Exercise instructions: Using the data that follows, return exactly the lines from the one that contains "The more advanced" through the one that contains "The two stores", ends included.

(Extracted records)
■ ■ ■ ■ ■ ■ ■

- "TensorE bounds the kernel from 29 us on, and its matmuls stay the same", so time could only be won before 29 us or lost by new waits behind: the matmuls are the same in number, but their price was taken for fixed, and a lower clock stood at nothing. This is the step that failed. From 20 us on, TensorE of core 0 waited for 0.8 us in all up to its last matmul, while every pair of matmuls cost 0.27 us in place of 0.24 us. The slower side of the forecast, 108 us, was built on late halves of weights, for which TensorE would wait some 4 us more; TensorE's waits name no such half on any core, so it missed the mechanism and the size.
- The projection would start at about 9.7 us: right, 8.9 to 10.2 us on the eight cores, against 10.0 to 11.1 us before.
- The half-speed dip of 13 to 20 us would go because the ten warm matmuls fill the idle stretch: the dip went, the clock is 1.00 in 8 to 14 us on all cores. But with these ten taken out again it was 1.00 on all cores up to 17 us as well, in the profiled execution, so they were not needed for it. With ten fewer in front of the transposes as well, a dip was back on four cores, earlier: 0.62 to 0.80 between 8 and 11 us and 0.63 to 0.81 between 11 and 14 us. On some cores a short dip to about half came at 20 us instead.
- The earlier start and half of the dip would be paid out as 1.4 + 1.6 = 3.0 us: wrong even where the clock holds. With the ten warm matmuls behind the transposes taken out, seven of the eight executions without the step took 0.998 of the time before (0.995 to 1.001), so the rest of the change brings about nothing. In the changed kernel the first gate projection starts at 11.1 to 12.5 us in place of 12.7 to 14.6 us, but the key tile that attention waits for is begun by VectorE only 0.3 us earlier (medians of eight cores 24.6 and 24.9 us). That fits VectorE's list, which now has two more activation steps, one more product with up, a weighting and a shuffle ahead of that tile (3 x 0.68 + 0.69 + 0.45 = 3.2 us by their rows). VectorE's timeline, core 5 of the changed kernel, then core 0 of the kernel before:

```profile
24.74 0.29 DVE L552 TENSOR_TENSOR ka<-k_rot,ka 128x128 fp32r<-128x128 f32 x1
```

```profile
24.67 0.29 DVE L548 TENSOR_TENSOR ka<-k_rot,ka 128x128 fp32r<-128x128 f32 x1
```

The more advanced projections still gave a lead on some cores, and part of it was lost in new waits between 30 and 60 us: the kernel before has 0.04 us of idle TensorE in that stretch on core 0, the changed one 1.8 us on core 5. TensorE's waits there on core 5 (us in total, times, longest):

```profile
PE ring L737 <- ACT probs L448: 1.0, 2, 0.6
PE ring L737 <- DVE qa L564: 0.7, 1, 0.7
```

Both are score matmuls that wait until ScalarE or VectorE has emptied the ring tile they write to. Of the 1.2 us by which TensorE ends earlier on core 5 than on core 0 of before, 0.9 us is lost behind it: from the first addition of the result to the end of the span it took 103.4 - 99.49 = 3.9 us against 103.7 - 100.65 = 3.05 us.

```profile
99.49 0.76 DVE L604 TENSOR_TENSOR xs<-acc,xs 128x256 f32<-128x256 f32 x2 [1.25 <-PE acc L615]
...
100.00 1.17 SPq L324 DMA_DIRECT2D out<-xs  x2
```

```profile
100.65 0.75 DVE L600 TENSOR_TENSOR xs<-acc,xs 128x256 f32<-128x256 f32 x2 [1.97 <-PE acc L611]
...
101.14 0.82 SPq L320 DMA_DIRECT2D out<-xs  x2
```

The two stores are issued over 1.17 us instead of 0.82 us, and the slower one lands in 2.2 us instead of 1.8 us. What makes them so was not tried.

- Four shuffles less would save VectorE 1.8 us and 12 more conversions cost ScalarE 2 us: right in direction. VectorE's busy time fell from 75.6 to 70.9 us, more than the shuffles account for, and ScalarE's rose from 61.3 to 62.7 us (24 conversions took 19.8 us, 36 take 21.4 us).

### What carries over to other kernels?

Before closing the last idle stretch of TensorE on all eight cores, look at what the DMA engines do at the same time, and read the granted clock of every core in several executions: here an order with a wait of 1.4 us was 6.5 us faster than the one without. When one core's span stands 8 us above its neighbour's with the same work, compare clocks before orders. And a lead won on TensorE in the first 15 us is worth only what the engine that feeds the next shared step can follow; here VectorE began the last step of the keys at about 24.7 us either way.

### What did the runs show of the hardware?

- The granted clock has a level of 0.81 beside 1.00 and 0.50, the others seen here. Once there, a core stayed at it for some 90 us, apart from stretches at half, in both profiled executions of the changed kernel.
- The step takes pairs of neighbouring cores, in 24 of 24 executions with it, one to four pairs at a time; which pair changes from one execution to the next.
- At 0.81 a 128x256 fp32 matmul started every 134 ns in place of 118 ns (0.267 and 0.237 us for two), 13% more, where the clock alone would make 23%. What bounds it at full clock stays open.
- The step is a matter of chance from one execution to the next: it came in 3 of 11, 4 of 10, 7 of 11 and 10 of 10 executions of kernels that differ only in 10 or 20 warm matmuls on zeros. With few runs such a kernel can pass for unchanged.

■ ■ ■ ■ ■ ■ ■

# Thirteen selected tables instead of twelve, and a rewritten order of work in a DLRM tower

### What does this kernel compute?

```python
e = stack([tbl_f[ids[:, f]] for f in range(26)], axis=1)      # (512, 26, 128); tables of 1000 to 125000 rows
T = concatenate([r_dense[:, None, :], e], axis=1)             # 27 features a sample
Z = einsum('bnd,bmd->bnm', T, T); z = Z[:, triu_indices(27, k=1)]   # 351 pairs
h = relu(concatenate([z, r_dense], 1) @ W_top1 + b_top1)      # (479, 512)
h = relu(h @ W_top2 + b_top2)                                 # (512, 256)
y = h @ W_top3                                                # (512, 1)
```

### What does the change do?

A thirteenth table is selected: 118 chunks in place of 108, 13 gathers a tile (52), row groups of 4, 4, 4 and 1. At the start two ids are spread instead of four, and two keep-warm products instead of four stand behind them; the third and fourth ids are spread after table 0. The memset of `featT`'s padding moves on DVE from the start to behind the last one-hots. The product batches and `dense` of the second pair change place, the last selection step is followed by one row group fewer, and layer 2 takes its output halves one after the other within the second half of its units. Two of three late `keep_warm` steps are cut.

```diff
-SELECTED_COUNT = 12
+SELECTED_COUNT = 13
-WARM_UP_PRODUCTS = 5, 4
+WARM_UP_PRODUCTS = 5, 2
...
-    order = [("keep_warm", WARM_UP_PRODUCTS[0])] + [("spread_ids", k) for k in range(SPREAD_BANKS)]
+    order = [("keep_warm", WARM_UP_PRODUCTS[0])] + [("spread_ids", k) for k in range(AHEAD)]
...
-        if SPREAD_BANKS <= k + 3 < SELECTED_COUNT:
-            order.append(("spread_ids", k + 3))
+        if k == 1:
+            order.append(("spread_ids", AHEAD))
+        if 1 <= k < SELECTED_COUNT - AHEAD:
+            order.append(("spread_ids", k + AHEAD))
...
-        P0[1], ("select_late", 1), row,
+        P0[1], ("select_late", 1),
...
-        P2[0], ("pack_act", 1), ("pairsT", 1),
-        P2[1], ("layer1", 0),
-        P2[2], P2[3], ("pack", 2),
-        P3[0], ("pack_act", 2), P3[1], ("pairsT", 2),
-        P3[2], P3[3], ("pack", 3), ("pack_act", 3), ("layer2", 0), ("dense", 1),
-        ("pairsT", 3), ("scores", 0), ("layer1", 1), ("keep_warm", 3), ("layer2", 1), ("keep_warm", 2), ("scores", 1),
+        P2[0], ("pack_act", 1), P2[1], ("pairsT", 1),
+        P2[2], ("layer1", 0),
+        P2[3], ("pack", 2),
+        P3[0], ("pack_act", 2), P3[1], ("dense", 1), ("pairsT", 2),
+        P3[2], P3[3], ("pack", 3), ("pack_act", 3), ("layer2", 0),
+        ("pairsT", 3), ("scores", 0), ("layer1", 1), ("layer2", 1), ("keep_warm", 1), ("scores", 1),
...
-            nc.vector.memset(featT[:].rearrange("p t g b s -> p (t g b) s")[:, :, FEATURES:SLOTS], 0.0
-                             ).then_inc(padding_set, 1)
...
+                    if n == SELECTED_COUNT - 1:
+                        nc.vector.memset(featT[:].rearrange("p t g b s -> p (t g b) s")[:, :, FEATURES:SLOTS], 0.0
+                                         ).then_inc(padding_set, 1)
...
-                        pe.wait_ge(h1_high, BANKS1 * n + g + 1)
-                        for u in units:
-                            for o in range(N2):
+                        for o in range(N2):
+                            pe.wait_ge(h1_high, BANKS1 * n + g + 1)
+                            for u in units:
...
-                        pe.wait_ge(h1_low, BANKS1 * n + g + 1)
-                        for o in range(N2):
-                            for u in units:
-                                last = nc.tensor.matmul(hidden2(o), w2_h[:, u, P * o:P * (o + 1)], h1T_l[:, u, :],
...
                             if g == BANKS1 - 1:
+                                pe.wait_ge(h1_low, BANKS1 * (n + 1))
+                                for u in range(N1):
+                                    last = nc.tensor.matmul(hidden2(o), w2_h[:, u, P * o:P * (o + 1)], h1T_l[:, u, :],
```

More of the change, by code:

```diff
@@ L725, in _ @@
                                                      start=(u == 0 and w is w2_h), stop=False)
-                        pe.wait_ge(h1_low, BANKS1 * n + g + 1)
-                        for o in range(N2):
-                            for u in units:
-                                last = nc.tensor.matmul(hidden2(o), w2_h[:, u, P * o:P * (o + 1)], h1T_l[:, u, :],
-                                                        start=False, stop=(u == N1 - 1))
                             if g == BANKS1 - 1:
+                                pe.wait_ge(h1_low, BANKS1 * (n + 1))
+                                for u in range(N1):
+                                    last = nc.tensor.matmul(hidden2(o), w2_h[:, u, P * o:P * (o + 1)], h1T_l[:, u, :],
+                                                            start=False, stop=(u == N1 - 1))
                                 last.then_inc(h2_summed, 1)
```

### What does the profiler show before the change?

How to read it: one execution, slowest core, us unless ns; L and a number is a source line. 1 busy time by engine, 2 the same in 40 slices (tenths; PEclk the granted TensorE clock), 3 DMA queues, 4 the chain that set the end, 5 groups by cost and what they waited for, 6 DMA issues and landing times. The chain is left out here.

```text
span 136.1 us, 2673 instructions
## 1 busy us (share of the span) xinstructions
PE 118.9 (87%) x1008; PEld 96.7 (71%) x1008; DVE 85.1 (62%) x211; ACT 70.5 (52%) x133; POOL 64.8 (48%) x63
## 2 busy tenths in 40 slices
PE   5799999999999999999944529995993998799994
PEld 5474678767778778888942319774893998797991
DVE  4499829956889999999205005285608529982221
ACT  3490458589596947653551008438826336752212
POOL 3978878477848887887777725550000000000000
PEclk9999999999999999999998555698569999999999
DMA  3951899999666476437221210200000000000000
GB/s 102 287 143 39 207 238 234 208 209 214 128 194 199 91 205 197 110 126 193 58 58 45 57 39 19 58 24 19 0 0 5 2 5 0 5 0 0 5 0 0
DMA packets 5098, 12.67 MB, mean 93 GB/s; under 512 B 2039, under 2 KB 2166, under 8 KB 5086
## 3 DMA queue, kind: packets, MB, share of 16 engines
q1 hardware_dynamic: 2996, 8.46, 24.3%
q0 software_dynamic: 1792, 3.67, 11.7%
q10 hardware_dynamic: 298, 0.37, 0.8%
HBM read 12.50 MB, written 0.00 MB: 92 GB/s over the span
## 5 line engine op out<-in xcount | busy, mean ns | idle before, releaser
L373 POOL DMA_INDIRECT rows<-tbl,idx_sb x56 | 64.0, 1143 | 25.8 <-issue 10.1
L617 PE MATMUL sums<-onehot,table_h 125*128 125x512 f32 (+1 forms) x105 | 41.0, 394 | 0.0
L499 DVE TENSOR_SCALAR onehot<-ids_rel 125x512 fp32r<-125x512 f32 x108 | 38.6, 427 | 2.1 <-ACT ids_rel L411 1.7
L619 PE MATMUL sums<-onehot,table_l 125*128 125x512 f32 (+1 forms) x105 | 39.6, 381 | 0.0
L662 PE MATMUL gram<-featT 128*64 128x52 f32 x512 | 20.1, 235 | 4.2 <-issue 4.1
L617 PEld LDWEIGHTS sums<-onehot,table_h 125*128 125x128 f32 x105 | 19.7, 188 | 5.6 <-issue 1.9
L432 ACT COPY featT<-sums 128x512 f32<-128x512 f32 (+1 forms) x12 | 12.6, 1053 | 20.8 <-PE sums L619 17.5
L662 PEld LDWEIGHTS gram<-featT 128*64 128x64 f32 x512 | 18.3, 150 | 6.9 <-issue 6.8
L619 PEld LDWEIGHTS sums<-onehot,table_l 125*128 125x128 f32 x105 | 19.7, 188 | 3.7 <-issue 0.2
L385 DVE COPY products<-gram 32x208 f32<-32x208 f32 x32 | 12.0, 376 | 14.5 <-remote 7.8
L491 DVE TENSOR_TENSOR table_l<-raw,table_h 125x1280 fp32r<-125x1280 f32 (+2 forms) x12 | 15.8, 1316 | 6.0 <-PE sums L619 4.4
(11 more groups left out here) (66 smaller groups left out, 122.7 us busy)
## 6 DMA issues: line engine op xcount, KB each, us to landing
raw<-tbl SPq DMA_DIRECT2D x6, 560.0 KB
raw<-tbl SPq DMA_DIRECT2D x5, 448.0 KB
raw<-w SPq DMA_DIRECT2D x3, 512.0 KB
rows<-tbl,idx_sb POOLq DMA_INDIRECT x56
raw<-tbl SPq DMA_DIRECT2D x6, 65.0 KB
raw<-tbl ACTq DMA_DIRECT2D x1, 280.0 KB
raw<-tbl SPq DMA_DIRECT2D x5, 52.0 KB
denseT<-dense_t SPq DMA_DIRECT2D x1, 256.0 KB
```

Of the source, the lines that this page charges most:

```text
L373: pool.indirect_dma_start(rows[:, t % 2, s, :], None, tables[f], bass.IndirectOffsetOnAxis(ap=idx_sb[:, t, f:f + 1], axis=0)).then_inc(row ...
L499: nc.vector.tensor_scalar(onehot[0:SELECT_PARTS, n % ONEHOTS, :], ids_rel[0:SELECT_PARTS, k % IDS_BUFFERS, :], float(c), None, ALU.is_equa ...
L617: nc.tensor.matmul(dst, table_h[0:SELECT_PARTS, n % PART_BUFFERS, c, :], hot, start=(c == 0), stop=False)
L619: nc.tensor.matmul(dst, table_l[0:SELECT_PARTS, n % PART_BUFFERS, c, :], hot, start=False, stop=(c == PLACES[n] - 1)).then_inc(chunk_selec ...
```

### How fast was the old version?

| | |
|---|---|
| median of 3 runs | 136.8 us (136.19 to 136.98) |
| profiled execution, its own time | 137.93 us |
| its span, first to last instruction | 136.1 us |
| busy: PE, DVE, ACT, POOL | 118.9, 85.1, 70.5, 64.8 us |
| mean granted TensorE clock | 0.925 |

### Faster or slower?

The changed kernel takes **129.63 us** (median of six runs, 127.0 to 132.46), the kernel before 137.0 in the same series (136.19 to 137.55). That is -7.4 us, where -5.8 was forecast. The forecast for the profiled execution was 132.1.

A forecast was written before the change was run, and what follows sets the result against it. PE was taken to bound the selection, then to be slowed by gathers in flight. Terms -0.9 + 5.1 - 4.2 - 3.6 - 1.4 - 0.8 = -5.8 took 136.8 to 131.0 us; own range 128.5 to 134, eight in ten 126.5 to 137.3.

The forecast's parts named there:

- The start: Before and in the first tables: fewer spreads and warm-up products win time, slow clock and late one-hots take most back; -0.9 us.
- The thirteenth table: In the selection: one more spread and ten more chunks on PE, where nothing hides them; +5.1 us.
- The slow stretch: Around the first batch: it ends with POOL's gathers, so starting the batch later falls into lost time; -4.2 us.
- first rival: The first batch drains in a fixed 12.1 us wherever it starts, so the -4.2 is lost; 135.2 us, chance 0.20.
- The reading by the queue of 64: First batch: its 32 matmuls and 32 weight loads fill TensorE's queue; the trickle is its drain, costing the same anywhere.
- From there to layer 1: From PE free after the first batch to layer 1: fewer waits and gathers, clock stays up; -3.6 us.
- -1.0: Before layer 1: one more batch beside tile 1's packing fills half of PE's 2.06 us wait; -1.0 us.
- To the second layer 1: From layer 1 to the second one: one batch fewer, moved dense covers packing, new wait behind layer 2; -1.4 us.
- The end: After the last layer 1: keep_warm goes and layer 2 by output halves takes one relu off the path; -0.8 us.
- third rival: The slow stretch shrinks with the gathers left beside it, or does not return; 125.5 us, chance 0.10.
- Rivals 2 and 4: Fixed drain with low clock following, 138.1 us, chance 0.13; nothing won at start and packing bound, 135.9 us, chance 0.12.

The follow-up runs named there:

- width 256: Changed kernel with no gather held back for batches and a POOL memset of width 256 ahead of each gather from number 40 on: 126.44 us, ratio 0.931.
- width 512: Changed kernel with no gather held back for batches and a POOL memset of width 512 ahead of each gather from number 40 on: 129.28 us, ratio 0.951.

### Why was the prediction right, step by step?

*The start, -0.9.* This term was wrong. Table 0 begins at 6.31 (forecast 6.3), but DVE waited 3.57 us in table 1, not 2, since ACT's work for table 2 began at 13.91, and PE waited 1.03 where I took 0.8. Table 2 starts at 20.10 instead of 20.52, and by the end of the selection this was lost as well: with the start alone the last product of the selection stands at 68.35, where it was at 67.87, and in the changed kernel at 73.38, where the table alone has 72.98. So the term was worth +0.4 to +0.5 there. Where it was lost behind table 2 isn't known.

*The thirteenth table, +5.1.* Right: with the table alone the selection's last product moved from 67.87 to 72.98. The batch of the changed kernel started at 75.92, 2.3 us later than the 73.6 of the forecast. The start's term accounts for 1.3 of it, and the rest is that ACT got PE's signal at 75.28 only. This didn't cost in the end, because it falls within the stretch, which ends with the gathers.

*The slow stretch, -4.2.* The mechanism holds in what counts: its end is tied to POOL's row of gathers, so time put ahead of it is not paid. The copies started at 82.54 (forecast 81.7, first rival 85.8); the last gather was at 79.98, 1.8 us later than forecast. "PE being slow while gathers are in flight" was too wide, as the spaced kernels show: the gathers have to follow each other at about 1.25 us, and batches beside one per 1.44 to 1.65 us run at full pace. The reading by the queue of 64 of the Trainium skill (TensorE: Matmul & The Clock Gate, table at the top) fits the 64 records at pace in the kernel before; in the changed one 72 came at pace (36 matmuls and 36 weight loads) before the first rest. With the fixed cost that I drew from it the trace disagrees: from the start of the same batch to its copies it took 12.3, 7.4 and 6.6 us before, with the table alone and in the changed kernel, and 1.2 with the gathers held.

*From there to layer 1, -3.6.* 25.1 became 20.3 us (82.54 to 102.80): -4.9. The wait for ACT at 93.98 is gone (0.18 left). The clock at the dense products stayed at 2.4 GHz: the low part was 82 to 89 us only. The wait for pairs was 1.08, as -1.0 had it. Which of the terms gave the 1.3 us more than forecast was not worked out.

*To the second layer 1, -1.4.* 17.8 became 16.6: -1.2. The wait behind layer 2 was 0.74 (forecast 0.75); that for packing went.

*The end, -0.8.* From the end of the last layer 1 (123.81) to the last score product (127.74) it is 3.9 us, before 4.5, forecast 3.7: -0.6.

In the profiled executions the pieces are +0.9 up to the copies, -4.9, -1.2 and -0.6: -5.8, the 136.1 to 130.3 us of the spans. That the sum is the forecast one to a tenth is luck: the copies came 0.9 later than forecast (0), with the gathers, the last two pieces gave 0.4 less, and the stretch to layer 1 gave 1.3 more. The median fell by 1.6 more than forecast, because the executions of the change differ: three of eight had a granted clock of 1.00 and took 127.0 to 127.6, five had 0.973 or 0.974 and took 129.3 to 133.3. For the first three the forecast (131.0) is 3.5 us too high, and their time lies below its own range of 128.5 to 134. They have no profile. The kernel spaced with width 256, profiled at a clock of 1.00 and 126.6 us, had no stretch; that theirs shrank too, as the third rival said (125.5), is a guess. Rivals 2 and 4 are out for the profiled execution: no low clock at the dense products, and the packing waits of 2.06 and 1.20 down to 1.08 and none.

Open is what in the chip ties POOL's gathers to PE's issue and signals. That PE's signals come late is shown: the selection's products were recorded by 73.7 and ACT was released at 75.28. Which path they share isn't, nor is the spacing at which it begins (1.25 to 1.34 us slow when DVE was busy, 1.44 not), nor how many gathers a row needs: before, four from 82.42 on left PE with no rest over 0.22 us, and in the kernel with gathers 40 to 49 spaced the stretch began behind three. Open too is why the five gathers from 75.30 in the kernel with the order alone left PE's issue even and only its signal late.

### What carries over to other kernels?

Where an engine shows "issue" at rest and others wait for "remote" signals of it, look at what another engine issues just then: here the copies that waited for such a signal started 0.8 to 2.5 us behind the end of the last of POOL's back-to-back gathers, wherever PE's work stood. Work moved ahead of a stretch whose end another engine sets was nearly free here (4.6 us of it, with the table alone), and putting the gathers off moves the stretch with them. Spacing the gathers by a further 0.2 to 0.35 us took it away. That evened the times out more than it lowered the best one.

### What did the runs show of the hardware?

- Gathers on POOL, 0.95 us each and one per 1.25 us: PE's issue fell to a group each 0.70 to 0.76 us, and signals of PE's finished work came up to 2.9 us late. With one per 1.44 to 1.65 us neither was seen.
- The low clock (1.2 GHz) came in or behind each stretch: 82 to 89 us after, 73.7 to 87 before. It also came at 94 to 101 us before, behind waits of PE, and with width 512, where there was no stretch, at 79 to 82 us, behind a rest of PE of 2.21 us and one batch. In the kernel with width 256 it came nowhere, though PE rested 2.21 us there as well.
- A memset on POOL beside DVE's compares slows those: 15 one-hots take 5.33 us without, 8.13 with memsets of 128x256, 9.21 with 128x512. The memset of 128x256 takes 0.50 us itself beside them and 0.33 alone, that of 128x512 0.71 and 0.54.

■ ■ ■ ■ ■ ■ ■

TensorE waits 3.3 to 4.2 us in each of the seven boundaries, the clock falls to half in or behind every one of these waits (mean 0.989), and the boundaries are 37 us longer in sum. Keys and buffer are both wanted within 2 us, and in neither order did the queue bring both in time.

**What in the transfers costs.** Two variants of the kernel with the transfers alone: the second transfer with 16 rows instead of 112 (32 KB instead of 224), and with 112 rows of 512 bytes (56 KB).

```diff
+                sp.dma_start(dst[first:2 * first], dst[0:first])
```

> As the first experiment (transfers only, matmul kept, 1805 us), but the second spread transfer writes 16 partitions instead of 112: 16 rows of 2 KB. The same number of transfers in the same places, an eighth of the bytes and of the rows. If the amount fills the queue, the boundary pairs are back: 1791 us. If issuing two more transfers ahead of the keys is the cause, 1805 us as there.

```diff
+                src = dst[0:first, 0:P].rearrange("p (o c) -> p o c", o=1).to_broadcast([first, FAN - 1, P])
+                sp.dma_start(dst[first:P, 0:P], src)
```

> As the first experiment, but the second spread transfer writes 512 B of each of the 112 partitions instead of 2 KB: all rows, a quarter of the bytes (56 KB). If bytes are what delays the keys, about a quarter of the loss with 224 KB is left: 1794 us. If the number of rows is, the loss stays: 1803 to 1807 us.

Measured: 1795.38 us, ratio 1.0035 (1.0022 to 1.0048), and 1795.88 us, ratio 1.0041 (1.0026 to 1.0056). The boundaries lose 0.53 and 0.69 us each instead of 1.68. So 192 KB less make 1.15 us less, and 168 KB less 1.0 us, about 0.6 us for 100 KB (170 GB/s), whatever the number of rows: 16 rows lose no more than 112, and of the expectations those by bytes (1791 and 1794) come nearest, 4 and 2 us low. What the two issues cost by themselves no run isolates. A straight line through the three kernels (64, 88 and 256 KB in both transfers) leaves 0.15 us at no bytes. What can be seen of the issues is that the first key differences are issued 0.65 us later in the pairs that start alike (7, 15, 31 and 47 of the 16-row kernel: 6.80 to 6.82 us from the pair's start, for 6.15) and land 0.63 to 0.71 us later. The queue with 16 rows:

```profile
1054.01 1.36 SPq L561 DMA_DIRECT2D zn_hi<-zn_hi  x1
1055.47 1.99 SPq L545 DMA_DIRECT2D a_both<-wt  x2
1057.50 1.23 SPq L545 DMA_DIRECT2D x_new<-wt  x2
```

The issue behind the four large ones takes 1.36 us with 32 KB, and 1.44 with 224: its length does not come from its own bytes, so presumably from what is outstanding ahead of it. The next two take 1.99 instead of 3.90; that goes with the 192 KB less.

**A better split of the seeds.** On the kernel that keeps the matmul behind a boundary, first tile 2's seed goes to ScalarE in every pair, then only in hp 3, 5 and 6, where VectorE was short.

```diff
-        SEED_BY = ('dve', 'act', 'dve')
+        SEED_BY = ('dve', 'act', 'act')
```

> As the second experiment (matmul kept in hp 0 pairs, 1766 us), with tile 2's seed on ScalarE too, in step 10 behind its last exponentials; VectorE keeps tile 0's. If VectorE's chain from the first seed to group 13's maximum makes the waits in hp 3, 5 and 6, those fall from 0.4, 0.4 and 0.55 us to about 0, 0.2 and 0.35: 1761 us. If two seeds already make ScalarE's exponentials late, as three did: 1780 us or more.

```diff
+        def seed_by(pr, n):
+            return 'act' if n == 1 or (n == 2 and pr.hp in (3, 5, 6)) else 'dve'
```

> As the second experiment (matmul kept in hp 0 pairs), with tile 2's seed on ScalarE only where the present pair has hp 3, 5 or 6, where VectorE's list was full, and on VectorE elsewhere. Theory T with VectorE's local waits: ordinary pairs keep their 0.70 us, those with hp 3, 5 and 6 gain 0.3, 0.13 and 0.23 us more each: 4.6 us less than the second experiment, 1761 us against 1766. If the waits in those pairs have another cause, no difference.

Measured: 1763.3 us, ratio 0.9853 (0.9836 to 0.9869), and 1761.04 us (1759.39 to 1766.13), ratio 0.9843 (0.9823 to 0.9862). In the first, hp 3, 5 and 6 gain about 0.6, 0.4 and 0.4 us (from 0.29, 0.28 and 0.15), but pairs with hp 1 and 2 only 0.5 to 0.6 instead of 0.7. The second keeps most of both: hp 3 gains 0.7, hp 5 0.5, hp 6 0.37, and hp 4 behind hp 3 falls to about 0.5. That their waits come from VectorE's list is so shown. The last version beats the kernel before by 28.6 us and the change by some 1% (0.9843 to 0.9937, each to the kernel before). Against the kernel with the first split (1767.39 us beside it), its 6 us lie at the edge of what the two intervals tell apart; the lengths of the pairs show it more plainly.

■ ■ ■ ■ ■ ■ ■

Task output:
The more advanced projections still gave a lead on some cores, and part of it was lost in new waits between 30 and 60 us: the kernel before has 0.04 us of idle TensorE in that stretch on core 0, the changed one 1.8 us on core 5. TensorE's waits there on core 5 (us in total, times, longest):

```profile
PE ring L737 <- ACT probs L448: 1.0, 2, 0.6
PE ring L737 <- DVE qa L564: 0.7, 1, 0.7
```

Both are score matmuls that wait until ScalarE or VectorE has emptied the ring tile they write to. Of the 1.2 us by which TensorE ends earlier on core 5 than on core 0 of before, 0.9 us is lost behind it: from the first addition of the result to the end of the span it took 103.4 - 99.49 = 3.9 us against 103.7 - 100.65 = 3.05 us.

```profile
99.49 0.76 DVE L604 TENSOR_TENSOR xs<-acc,xs 128x256 f32<-128x256 f32 x2 [1.25 <-PE acc L615]
...
100.00 1.17 SPq L324 DMA_DIRECT2D out<-xs  x2
```

```profile
100.65 0.75 DVE L600 TENSOR_TENSOR xs<-acc,xs 128x256 f32<-128x256 f32 x2 [1.97 <-PE acc L611]
...
101.14 0.82 SPq L320 DMA_DIRECT2D out<-xs  x2
```

The two stores are issued over 1.17 us instead of 0.82 us, and the slower one lands in 2.2 us instead of 1.8 us. What makes them so was not tried.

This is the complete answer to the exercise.